Go through the listing beneath and show each line containing the string "items".

SOURCE MATERIAL START

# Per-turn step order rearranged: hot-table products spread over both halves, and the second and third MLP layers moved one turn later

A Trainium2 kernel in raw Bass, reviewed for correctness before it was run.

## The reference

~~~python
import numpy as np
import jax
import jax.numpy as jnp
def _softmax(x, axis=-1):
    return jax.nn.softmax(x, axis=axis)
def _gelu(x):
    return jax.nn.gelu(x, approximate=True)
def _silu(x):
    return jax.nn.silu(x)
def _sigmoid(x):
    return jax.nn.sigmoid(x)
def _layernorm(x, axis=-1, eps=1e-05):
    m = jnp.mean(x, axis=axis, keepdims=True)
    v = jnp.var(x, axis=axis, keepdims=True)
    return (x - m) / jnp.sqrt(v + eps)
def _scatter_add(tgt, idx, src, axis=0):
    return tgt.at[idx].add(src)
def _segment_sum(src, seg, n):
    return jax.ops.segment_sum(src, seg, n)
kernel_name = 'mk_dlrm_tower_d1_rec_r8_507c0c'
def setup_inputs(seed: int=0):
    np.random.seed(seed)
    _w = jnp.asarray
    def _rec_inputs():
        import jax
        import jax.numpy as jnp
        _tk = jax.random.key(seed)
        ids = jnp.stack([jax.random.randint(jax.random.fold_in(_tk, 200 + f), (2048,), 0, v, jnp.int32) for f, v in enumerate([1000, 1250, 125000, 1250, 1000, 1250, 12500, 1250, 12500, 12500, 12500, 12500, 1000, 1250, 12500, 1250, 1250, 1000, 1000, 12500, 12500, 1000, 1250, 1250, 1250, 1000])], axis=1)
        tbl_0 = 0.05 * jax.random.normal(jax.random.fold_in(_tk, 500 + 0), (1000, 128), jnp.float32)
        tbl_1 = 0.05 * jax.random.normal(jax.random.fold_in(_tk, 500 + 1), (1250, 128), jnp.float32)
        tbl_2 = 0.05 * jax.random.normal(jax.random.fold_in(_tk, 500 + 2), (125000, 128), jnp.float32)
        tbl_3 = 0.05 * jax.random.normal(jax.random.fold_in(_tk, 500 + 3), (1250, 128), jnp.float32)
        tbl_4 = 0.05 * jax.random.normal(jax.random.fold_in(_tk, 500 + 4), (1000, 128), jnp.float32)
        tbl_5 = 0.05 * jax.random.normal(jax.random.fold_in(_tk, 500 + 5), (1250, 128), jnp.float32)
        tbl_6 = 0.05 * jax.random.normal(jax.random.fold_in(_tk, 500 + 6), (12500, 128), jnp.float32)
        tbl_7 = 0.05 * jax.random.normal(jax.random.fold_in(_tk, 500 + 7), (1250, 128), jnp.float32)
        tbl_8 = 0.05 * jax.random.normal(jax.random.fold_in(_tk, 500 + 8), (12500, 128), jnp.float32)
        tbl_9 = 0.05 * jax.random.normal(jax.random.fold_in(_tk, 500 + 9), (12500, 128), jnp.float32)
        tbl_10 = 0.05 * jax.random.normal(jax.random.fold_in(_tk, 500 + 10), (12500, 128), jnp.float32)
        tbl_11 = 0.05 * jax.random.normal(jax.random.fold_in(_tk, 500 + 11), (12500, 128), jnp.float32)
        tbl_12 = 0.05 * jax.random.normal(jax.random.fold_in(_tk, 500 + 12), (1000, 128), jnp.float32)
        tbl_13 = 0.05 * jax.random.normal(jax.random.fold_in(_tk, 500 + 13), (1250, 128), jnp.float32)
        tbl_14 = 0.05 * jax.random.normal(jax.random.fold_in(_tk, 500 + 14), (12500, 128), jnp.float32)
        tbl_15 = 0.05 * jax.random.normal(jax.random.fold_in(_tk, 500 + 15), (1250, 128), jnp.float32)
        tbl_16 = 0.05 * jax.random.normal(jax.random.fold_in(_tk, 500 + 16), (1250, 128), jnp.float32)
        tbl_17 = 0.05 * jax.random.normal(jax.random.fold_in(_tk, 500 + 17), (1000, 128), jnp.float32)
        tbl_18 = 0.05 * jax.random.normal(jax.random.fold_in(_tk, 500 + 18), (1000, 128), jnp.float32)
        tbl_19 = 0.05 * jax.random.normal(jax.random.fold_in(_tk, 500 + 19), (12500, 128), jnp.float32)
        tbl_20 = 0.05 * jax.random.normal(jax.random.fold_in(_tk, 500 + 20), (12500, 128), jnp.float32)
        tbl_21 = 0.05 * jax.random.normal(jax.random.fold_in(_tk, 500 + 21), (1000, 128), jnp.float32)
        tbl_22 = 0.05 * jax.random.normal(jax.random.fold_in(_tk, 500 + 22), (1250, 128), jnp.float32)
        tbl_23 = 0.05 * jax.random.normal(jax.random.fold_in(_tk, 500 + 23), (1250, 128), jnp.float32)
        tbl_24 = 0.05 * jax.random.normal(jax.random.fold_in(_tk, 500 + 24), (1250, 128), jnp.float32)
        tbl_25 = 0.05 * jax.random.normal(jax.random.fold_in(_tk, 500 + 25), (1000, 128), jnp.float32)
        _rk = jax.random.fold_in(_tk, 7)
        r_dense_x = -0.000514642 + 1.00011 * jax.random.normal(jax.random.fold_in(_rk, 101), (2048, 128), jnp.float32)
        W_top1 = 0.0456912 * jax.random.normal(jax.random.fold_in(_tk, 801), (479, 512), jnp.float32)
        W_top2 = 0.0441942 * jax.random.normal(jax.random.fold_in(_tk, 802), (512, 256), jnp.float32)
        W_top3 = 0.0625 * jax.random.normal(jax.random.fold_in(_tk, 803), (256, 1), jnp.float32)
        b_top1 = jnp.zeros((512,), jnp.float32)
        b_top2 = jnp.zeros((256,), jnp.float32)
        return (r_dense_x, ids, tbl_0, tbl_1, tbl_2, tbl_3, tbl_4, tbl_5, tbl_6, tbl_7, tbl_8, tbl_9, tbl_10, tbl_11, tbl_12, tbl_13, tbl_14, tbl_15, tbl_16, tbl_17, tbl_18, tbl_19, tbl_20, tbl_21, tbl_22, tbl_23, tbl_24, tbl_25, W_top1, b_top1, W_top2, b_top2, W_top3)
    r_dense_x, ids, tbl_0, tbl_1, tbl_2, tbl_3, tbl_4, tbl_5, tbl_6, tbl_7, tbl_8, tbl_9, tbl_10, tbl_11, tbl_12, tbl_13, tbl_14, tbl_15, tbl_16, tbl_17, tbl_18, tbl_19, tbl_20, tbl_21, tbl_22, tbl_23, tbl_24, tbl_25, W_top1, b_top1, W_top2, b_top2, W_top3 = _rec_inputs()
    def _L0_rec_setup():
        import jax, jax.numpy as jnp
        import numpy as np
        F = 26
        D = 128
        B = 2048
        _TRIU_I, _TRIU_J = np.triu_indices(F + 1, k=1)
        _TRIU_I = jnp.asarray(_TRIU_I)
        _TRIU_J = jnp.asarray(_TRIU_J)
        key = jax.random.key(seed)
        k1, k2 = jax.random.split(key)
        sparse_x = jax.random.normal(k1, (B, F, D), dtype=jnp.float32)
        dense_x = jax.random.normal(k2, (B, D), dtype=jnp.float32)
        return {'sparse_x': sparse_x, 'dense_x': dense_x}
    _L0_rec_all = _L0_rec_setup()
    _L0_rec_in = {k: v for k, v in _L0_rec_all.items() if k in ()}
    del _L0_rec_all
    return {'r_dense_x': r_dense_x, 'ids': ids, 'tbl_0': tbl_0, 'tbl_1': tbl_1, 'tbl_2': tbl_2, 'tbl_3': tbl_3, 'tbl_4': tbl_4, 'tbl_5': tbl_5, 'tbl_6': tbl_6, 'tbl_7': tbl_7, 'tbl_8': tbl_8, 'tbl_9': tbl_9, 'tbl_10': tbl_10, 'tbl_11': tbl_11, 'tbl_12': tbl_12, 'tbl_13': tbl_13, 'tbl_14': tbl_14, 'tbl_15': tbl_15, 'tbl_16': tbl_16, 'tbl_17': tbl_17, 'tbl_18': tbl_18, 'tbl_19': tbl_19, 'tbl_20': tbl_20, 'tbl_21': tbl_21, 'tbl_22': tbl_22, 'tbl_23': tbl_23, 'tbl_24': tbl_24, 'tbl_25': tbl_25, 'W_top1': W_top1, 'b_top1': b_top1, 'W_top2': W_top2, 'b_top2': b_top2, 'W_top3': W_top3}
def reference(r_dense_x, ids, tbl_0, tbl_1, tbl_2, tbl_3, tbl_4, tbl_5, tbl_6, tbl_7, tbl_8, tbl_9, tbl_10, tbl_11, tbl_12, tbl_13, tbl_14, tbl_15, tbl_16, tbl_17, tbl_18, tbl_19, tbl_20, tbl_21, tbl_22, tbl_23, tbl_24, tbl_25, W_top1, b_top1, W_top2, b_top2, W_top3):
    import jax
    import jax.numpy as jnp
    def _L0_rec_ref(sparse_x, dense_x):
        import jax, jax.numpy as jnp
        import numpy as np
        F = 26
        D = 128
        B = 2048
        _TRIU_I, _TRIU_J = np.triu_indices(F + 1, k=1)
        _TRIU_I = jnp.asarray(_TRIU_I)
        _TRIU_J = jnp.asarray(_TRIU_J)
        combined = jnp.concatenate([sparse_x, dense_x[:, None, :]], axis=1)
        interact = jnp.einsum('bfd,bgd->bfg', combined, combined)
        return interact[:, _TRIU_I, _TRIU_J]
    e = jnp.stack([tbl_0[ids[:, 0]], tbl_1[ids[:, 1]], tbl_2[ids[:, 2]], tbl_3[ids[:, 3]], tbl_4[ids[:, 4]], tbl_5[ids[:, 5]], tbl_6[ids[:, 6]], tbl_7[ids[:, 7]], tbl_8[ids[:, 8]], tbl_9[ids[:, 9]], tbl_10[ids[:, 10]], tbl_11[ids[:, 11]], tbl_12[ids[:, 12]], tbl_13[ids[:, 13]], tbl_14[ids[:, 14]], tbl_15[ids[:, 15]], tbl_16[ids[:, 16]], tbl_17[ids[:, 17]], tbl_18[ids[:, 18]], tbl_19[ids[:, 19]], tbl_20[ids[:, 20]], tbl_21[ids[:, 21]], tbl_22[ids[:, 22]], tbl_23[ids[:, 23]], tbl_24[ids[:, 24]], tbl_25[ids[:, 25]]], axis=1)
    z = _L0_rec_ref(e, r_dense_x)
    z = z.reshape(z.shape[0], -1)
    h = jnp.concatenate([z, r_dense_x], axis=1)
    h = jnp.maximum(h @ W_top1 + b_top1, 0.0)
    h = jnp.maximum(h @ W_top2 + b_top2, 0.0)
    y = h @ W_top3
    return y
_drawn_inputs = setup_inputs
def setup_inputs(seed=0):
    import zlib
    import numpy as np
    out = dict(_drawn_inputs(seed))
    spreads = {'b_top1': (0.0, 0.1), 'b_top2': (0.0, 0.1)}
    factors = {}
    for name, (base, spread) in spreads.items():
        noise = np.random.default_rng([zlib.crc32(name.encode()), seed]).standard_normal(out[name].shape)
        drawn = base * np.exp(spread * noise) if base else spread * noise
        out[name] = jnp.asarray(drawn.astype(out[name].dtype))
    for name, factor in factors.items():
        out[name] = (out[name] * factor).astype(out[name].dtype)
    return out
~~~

SOURCE MATERIAL END

ANSWER BOX:
    _L0_rec_in = {k: v for k, v in _L0_rec_all.items() if k in ()}
    for name, (base, spread) in spreads.items():
    for name, factor in factors.items():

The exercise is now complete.